J Med Chem. 1993 Sep 17;36(19):2739-44. doi: 10.1021/jm00071a004.
Methyl 2,5-dimethyl-4-[2-(phenylmethyl)benzoyl]-1H-pyrrole-3-carboxylate, FPL 64176 (1), is the first example of a new class of calcium channel activator (CCA) that does not act on any of the well-defined calcium channel modulator receptor sites, as typified by verapamil, diltiazem, and the dihydropyridines. The potent activity of 1, having the 2-(phenylmethyl)benzoyl substituent, was predicted using QSAR on an initial set of less potent benzoylpyrroles. When compared to the CCA Bay K 8644, 1 has similar potency on calcium uptake into GH3 cells (both have EC50 approximately 0.015 microM) but is appreciably more potent functionally at increasing contractility in a guinea pig atria preparation (1 has EC50 = 0.049 microM vs Bay K 8644 EC50 = 1.95 microM). 1 is an achiral, pharmacologically clean agonist with no demonstrable partial agonist properties and possesses appreciably higher efficacy than Bay K 8644. It should therefore become a useful biochemical and pharmacological tool for the study of calcium channels in many cell types.
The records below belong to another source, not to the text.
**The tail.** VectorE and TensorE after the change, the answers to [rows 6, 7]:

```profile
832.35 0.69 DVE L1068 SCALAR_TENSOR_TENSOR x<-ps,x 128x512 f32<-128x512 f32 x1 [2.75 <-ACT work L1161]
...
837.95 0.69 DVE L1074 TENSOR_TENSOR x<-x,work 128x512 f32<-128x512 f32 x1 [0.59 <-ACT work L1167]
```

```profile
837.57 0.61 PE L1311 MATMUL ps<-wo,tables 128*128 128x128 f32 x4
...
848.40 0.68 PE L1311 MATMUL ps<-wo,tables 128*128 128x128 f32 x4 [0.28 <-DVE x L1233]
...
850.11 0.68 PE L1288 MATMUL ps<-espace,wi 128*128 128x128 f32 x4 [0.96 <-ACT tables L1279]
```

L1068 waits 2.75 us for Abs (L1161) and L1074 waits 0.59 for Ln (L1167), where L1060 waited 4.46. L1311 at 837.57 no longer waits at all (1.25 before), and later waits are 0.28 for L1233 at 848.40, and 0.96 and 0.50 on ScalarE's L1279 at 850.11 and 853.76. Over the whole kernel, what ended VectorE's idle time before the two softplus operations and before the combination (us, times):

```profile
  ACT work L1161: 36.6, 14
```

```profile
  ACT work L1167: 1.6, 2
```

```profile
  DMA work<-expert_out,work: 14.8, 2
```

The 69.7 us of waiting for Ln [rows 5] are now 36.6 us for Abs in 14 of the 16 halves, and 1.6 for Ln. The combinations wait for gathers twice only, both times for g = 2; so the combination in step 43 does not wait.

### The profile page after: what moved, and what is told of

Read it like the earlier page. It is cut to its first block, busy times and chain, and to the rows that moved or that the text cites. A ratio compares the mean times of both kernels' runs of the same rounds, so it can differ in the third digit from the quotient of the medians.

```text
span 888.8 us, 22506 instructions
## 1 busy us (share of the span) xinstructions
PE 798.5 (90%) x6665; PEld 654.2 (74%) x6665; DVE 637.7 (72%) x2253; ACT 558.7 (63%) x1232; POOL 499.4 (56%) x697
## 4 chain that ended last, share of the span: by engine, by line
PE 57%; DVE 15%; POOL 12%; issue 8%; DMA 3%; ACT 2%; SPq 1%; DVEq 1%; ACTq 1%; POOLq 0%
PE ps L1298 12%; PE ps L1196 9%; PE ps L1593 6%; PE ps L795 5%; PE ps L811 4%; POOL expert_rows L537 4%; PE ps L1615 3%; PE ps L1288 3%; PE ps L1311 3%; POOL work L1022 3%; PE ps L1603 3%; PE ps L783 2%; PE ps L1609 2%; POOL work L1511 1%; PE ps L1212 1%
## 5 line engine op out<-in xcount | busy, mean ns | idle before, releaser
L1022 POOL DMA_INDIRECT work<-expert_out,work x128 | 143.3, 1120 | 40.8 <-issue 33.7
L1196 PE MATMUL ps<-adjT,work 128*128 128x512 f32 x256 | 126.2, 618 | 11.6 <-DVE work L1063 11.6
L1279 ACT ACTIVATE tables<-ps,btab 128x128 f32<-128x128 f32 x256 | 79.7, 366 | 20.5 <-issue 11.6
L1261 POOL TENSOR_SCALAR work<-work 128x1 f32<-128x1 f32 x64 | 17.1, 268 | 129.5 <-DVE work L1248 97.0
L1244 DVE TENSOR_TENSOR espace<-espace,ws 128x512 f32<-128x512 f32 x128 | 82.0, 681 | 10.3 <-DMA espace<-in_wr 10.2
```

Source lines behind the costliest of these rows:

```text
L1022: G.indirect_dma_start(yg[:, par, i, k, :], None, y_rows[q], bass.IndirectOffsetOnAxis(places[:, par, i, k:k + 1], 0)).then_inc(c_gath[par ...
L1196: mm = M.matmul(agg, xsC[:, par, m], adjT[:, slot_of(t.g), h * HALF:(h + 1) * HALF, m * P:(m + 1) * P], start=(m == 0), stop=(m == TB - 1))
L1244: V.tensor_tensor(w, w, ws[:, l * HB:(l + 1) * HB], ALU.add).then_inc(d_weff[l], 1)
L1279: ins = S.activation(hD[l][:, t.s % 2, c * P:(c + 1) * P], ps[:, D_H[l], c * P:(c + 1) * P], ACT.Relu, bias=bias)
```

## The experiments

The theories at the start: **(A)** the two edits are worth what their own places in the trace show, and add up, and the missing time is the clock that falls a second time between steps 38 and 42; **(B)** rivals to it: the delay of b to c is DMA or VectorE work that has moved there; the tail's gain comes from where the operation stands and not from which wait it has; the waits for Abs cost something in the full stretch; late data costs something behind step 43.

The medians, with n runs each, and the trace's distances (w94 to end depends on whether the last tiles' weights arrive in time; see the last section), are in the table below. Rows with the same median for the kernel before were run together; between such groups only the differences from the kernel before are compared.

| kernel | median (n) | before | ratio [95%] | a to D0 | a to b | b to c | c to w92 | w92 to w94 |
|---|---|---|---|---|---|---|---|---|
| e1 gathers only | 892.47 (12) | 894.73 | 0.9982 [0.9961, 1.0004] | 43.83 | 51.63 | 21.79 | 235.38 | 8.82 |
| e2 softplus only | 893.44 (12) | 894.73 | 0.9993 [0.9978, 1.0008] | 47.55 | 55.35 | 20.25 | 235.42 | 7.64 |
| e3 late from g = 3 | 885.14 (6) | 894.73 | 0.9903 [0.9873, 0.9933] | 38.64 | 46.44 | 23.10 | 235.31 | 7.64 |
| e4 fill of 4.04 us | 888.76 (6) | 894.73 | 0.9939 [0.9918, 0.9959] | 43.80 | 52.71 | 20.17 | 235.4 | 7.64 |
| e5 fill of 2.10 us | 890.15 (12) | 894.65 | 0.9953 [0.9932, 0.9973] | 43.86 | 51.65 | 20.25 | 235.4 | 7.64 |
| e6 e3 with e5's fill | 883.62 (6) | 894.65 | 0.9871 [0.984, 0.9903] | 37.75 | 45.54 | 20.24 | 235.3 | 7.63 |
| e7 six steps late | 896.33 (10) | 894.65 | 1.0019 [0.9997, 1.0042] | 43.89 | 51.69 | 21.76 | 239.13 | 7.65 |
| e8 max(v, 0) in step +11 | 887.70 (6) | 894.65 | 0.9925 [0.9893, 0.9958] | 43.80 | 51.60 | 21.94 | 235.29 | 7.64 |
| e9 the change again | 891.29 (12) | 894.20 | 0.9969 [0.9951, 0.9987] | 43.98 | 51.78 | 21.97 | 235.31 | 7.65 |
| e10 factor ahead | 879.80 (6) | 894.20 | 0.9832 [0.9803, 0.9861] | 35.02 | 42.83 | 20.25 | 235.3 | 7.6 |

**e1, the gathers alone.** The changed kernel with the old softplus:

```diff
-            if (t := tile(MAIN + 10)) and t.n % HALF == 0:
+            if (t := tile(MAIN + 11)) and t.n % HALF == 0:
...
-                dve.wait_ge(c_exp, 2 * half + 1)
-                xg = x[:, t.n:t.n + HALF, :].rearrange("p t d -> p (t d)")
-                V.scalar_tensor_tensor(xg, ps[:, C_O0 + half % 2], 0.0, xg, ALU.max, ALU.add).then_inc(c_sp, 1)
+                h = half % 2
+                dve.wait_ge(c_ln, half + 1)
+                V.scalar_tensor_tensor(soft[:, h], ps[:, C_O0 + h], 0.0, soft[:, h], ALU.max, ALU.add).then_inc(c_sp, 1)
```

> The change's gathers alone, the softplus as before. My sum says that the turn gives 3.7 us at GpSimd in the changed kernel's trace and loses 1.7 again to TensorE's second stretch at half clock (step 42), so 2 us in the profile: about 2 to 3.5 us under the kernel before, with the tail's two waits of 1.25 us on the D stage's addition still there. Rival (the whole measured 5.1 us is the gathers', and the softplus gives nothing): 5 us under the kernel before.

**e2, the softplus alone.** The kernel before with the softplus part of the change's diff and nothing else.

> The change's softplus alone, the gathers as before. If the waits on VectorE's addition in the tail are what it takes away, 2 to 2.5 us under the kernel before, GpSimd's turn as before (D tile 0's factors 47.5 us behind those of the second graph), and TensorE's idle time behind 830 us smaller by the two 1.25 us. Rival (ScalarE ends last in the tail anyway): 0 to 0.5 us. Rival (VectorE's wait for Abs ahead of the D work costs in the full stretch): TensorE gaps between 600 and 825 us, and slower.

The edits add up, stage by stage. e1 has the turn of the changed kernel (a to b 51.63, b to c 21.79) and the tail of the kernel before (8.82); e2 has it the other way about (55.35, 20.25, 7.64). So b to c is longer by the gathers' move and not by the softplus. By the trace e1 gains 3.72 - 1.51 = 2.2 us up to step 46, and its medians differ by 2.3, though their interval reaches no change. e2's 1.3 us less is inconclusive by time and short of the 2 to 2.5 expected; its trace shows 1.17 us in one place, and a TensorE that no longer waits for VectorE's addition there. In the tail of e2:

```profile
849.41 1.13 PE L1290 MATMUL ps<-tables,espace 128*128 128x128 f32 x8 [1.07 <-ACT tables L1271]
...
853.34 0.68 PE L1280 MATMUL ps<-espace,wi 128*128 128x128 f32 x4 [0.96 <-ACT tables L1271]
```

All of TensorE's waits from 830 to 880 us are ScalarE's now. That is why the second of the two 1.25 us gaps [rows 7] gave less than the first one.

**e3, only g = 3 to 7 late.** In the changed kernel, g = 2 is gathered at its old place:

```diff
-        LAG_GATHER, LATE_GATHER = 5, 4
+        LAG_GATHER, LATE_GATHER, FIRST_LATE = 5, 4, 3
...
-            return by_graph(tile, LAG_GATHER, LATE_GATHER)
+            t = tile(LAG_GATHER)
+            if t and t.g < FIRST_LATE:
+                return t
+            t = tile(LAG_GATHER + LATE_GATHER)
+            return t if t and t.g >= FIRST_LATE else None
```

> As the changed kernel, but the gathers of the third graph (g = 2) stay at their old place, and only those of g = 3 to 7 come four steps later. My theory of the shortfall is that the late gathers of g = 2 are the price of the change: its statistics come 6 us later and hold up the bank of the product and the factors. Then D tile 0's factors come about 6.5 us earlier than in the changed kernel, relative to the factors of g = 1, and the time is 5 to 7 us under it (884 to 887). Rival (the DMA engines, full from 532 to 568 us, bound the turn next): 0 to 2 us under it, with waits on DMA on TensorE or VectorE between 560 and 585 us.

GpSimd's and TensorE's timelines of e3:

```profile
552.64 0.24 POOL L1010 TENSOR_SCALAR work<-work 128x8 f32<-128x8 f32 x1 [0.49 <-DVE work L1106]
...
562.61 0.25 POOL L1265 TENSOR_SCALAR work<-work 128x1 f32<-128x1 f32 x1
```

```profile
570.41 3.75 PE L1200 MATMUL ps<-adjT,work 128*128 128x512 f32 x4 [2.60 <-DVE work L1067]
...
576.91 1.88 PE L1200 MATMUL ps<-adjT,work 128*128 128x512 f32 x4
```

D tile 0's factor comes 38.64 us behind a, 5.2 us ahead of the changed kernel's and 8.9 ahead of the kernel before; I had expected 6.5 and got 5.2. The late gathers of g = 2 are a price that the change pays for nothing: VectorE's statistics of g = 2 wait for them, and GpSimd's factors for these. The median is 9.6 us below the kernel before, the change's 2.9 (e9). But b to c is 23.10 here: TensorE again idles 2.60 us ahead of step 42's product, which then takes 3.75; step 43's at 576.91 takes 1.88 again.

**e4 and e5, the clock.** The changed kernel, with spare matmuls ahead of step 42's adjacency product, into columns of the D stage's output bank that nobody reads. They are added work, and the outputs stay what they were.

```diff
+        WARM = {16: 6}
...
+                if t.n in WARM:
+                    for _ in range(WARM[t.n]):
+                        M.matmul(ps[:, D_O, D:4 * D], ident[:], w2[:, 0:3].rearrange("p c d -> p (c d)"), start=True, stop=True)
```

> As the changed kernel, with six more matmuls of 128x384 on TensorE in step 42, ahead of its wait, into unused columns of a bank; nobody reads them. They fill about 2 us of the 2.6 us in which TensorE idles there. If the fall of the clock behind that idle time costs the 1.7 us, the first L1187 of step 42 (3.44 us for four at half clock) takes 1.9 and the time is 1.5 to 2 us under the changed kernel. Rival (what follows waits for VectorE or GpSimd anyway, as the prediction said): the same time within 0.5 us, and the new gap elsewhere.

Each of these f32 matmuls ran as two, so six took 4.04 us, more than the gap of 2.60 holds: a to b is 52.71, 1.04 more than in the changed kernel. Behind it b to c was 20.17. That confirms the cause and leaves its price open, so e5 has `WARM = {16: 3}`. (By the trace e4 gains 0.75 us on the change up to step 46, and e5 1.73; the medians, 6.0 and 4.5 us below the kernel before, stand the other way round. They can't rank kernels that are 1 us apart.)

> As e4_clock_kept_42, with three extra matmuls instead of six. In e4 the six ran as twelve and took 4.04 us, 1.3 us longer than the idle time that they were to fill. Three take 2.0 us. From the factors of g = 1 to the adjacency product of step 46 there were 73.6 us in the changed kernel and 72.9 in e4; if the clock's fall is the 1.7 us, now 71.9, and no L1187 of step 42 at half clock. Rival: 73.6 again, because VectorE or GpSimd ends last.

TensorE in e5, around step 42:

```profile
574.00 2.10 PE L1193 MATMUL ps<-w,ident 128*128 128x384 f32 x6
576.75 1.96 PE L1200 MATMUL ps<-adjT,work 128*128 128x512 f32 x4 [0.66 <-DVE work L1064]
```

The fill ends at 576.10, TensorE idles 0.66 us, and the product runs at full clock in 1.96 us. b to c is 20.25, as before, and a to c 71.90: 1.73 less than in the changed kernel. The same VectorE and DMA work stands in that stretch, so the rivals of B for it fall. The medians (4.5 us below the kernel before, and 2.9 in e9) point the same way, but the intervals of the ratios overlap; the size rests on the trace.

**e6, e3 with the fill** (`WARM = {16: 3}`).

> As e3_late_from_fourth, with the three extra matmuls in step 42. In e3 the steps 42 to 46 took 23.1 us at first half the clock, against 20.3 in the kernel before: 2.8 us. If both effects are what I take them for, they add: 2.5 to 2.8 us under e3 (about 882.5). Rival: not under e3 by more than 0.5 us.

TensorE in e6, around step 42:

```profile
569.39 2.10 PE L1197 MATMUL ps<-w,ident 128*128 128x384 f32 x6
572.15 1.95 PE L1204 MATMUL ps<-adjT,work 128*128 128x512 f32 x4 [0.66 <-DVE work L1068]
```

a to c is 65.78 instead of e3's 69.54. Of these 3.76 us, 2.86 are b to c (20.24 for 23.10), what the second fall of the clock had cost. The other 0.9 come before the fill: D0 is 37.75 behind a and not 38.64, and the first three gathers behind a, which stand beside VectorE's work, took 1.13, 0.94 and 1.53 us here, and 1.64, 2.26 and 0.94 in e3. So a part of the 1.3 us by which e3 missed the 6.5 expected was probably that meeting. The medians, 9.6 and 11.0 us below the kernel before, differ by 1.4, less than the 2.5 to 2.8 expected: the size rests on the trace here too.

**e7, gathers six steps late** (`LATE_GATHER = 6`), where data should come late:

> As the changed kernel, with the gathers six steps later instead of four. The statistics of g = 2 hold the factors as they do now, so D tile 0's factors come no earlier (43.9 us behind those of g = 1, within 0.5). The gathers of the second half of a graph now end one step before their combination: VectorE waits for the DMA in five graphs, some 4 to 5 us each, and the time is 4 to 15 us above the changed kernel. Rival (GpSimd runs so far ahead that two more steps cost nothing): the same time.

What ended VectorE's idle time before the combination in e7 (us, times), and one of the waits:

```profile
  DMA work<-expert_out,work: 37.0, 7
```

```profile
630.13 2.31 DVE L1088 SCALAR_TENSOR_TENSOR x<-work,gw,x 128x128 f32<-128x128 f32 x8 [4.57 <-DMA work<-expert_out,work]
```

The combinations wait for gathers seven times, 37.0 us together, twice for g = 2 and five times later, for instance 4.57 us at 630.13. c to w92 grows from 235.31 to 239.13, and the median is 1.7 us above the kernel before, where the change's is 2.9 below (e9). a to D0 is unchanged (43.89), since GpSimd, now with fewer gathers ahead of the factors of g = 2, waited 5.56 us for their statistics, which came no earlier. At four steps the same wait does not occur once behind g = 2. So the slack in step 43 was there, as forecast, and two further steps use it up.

2,5 - 二甲基 - 4 - [2 - (苯甲基)苯甲酰基]-1H - 吡咯 - 3 - 羧酸甲酯,FPL 64176 (1),是一类新型钙通道激活剂(CCA)中的首个实例,它不像维拉帕米、地尔硫䓬和二氢吡啶那样作用于任何明确的钙通道调节剂受体位点。1具有2 - (苯甲基)苯甲酰基取代基,其强效活性是通过对一组活性较弱的苯甲酰基吡咯进行定量构效关系(QSAR)预测得到的。与CCA Bay K 8644相比,1在促进GH3细胞摄取钙方面具有相似的效力(二者的半数有效浓度(EC50)均约为0.015微摩尔),但在豚鼠心房标本中增强收缩力方面,1的功能效力明显更强(1的EC50 = 0.049微摩尔,而Bay K 8644的EC50 = 1.95微摩尔)。1是一种非手性、药理性质纯净的激动剂,没有可证明的部分激动剂特性,并且比Bay K 8644具有明显更高的效能。因此,它应该会成为研究多种细胞类型中钙通道的一种有用的生化和药理学工具。